Toute la spécificité de notre travail, lors des consultations tient à ce que nous avons une population qui s’adresse à ce service là, d’accès aisé, lié à leur lieu d’études. Cela ne donne pas une orientation du travail fondamentalement différente de celle des services de soin, puisque les problèmes des étudiants et leurs demandes sont semblables. Par contre, puisque nous voyons beaucoup d’étudiants qui n’iraient pas dans un service de soin ou dans un lieu extérieur à l’université, nous avons plus affaire à toute la pensée qui se présente comme celle de l’Autre, la pensée des parents et de la culture ou celle des psychologues, les idées toutes faites qui permettent à l’individu de se représenter ce qui lui arrive mais ne passent pas par le détour de ce qu’il est réellement, que lui seul peut dire.

Ce qu’il est réellement, ça se manifeste par ce qu’il pense, consciemment et inconsciemment, et par ce qu’il fait, volontairement ou quand ça lui échappe, ou par son inhibition à faire ce qu’il souhaite. Et la part de ce qu’il est mais qu’il trouve aberrant constitue ses symptômes. En parler, c’est reconnaître une existence qui angoisse. Alors, l’espoir qui permet d’en parler, c’est que celui à qui on s’adresse saura faire ou dire ce qu’il faut pour que ça disparaisse.

Pour certains, le seul fait d’avoir vérifié lors d’une consultation qu’il y a quelqu’un en qui ils ont confiance pour les aider suffit à calmer la spirale de leur angoisse. Certains même peuvent ne pas venir si quelqu’un en qui ils ont vraiment confiance leur assure que ce serait possible. Cela constitue un premier effet de prévention, une réassurance qui a un effet limité, bénéfique sur la dynamique des troubles, mais pas sur leur structure, comme n’importe quel savoir supposé bénéfique peut le faire. Tant qu’il y a une adresse, le sujet n’a pas besoin d’en savoir plus. C’est l’autre qui doit savoir et proposer ses services.

Dans notre société, les psy sont de plus en plus ceux appelés à remplir ces fonctions que les autres sociétés déléguaient à la magie et à la religion, lorsque l’éducation montrait ses limites.

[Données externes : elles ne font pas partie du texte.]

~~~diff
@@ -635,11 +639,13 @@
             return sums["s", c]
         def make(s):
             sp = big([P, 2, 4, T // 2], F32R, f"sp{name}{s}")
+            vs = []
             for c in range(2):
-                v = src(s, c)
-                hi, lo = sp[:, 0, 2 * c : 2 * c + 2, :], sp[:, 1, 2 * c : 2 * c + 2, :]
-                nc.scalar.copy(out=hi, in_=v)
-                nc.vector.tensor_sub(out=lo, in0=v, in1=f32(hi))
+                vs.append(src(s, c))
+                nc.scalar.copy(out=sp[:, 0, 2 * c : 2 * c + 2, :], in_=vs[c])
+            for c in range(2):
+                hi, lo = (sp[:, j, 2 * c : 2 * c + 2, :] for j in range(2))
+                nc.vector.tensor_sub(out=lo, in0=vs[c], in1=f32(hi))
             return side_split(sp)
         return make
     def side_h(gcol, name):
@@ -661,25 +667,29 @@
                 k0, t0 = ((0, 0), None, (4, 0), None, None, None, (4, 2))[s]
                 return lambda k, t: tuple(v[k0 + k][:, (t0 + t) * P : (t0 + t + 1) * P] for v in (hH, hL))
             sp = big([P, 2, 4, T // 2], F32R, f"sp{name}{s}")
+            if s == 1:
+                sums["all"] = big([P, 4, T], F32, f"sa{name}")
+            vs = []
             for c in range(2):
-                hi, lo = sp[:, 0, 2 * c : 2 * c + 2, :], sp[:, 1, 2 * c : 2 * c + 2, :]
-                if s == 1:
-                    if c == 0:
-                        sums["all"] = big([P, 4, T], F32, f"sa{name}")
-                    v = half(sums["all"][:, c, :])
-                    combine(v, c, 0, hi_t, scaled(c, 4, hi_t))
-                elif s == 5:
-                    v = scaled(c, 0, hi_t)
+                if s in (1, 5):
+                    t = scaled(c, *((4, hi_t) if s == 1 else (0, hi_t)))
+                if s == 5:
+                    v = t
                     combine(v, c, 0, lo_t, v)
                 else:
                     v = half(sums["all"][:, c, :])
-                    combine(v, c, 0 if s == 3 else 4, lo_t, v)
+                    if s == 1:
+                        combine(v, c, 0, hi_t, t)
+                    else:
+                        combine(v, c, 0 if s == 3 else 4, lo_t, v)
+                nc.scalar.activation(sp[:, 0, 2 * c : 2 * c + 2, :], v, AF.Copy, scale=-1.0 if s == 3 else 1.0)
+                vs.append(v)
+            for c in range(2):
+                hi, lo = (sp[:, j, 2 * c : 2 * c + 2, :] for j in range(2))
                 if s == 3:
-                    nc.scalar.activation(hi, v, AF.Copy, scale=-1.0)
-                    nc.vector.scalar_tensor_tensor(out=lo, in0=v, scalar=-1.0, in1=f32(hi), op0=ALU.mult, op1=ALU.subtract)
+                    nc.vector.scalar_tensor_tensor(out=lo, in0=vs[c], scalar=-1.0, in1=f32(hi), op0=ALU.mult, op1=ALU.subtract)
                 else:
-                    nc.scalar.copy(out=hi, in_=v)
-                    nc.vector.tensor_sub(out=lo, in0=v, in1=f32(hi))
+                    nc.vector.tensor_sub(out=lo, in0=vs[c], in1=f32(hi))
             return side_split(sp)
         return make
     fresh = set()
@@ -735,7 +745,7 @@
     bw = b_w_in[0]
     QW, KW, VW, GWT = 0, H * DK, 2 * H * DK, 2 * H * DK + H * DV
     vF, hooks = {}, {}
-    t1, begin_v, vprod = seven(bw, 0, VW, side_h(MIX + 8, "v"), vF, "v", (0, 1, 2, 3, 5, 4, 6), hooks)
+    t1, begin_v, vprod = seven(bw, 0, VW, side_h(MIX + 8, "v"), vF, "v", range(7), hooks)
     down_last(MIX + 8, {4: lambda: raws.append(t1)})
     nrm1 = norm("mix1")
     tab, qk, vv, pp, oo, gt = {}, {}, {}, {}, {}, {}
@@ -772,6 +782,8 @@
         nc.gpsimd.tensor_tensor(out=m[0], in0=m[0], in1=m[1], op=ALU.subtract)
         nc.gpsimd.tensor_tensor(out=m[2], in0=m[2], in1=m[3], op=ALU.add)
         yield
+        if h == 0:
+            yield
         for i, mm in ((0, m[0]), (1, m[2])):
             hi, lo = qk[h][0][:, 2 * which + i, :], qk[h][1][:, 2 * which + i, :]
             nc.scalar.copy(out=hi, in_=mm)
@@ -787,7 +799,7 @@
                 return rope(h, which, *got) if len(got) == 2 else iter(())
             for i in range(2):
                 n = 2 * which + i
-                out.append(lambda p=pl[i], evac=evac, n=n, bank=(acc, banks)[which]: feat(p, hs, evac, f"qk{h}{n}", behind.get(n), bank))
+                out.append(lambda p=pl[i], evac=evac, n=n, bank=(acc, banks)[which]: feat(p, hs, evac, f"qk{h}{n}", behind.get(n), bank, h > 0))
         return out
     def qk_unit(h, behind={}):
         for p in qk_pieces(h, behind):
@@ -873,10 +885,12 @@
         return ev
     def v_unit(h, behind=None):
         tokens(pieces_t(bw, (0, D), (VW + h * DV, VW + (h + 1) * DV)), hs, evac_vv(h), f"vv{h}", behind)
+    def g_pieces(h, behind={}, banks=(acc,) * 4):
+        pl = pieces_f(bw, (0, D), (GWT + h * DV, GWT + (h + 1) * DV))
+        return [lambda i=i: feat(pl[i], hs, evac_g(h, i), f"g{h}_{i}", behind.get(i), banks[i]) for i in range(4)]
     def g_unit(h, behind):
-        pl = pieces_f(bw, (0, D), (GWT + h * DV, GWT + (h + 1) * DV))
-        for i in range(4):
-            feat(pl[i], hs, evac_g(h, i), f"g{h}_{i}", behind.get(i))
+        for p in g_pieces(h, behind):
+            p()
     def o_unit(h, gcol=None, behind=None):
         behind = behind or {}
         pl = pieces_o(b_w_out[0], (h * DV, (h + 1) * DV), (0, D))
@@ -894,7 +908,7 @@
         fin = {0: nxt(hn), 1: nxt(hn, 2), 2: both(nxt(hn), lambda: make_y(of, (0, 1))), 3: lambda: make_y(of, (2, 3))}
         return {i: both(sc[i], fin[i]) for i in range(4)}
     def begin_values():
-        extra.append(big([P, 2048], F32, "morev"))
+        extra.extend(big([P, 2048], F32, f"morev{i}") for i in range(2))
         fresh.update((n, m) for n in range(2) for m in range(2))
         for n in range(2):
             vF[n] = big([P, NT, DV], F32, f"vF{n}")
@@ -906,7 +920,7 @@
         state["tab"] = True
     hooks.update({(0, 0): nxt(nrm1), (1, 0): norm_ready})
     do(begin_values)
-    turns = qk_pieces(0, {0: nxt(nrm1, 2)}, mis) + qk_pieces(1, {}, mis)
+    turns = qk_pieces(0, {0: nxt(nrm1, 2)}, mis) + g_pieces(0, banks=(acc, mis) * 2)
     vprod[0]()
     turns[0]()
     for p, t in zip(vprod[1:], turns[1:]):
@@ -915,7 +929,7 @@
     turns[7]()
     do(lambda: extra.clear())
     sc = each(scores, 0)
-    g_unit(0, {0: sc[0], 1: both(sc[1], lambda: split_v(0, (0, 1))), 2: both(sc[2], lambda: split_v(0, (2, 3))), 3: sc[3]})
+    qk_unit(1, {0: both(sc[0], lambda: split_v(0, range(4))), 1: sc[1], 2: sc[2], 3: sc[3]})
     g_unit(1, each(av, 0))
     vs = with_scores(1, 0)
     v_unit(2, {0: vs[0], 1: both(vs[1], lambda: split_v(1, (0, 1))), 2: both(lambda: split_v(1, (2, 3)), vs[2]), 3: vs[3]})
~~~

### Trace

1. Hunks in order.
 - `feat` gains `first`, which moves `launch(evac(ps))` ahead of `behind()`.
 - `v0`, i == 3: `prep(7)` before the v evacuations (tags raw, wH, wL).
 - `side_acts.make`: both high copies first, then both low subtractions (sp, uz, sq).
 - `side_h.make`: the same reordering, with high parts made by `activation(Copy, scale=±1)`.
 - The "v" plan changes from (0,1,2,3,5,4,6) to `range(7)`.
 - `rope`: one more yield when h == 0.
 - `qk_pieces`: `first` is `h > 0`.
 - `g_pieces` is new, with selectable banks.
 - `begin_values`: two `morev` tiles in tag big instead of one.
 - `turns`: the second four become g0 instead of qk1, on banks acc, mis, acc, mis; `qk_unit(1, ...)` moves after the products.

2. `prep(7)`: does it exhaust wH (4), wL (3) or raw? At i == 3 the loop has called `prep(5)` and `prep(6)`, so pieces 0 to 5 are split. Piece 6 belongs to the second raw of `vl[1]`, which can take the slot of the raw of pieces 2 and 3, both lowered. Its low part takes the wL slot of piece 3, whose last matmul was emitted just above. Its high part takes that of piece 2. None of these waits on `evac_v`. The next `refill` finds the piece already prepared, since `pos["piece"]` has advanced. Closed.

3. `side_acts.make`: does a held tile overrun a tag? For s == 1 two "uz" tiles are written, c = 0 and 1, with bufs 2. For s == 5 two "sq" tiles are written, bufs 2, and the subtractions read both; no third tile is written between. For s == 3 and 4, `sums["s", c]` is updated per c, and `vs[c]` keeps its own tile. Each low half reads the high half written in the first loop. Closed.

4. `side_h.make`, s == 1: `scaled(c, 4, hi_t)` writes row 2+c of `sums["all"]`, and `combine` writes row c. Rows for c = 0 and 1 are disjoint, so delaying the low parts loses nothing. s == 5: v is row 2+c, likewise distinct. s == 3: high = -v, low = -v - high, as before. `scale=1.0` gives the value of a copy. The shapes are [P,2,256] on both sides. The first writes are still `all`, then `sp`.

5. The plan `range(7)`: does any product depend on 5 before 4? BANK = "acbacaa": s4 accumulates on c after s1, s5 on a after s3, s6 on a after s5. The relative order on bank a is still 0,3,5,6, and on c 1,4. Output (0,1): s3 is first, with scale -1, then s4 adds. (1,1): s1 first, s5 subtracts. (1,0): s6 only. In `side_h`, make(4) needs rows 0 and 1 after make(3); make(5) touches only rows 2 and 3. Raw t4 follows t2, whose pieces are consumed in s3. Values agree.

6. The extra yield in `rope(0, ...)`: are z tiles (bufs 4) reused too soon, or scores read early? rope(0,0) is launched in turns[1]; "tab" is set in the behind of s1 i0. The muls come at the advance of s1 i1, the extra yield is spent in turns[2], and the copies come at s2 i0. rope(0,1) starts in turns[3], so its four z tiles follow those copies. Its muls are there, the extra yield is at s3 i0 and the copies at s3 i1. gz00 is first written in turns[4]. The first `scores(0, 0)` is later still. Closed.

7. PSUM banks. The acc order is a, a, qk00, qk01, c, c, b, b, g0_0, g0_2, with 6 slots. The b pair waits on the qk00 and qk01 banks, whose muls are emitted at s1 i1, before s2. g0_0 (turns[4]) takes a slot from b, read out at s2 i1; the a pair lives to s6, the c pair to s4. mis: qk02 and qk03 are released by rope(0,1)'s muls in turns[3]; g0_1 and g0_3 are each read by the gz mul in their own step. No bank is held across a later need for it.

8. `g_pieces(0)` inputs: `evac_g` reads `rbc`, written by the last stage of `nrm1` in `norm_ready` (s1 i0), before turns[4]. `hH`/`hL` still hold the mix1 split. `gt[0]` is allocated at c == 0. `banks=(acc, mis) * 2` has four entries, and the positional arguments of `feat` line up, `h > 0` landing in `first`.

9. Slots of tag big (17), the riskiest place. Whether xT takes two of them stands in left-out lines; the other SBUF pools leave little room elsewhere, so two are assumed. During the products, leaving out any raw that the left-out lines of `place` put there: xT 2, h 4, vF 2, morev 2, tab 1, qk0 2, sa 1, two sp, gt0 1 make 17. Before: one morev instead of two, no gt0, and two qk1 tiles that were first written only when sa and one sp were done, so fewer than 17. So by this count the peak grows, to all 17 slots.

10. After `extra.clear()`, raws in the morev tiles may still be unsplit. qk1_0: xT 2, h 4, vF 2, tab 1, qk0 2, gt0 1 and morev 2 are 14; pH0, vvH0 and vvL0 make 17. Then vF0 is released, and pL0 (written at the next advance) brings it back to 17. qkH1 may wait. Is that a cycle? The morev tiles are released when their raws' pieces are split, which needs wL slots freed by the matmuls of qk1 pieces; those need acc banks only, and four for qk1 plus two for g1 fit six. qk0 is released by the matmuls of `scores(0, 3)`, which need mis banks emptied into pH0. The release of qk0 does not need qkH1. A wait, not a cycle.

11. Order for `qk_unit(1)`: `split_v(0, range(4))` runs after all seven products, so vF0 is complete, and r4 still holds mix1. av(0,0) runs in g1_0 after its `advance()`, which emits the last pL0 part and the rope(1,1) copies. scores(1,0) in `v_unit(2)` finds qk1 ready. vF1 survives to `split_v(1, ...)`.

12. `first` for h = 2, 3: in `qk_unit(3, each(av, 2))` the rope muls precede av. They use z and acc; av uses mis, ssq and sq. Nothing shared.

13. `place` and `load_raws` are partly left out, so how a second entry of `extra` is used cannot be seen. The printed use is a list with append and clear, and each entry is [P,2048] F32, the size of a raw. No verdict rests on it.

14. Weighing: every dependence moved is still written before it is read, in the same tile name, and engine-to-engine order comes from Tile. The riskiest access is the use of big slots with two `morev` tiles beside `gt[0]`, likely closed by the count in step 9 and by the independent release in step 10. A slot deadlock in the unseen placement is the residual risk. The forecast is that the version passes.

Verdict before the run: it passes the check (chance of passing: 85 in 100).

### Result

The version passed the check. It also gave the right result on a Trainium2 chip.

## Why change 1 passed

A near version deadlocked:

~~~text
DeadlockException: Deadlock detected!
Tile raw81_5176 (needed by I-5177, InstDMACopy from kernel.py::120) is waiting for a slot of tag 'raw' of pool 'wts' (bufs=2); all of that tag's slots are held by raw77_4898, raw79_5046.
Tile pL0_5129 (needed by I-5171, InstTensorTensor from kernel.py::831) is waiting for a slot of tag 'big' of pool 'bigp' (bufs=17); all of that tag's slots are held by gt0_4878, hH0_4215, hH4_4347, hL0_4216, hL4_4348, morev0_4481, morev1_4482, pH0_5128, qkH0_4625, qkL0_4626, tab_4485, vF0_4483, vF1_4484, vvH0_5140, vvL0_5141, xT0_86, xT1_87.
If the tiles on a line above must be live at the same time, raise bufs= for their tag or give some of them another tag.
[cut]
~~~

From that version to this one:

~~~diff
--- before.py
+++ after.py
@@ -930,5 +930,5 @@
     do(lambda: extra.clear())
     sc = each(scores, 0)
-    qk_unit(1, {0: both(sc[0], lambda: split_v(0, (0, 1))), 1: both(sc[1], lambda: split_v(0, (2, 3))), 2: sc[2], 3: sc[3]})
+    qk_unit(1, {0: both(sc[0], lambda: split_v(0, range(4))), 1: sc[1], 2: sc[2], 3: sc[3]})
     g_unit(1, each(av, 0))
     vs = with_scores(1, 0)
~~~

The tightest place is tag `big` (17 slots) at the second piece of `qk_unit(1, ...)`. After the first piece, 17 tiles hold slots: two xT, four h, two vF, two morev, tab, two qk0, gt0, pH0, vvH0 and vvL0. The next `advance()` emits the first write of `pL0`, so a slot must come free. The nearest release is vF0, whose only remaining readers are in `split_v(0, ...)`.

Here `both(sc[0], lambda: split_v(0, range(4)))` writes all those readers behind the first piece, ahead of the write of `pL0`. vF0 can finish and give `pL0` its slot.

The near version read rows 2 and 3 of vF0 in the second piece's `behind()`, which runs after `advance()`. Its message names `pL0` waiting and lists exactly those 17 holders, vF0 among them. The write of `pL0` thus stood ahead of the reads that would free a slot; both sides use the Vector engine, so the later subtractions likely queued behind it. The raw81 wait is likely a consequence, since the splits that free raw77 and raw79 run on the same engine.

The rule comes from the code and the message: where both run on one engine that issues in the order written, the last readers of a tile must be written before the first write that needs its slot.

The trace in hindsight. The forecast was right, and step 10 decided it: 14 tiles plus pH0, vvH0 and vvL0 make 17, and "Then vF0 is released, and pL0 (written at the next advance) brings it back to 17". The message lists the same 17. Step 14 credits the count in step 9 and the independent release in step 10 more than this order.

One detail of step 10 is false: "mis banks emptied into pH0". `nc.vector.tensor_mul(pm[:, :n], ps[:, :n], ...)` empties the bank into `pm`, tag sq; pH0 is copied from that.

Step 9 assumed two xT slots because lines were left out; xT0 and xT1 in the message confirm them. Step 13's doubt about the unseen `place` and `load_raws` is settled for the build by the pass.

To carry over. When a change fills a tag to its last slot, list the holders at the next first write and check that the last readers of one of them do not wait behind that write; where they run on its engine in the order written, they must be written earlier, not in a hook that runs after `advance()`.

C’est parce que nous vivons dans un monde très particulier, comme il n’en avait jamais existé. Nous avons une société qui ne croit vraiment qu’en la science, même si l’individu peut croire en tout autre chose. La science a permis de découvrir des choses extraordinaires dans le domaine de la matière, dont on se sert pour produire des objets et des modifications de la nature, et son efficace en ces matières donne un crédit incontesté à la vérité scientifique. Sur cette base, nous avons mis l’économie au principe du règlement des affaires sociales, et les humains, appréhendés dans leur universalité, sont déclarés libres et égaux devant les lois naturelles et humaines, mais sont aussi sommés de s’adapter à une machine sociale de plus en plus complexe et exigeante. Dans l’espoir que ce ne soit pas inhumain, nous promettons beaucoup, de faire la politique pour le bonheur de l’humanité, et même maintenant d’évaluer la santé à partir de l’idée d’un bien-être complet, sur tous les plans. Et dans ce monde qui promet beaucoup tout en mettant à mal les liens communautaires anciens, les psychologues sont appelés pour rétablir les liens de l’individu au corps social.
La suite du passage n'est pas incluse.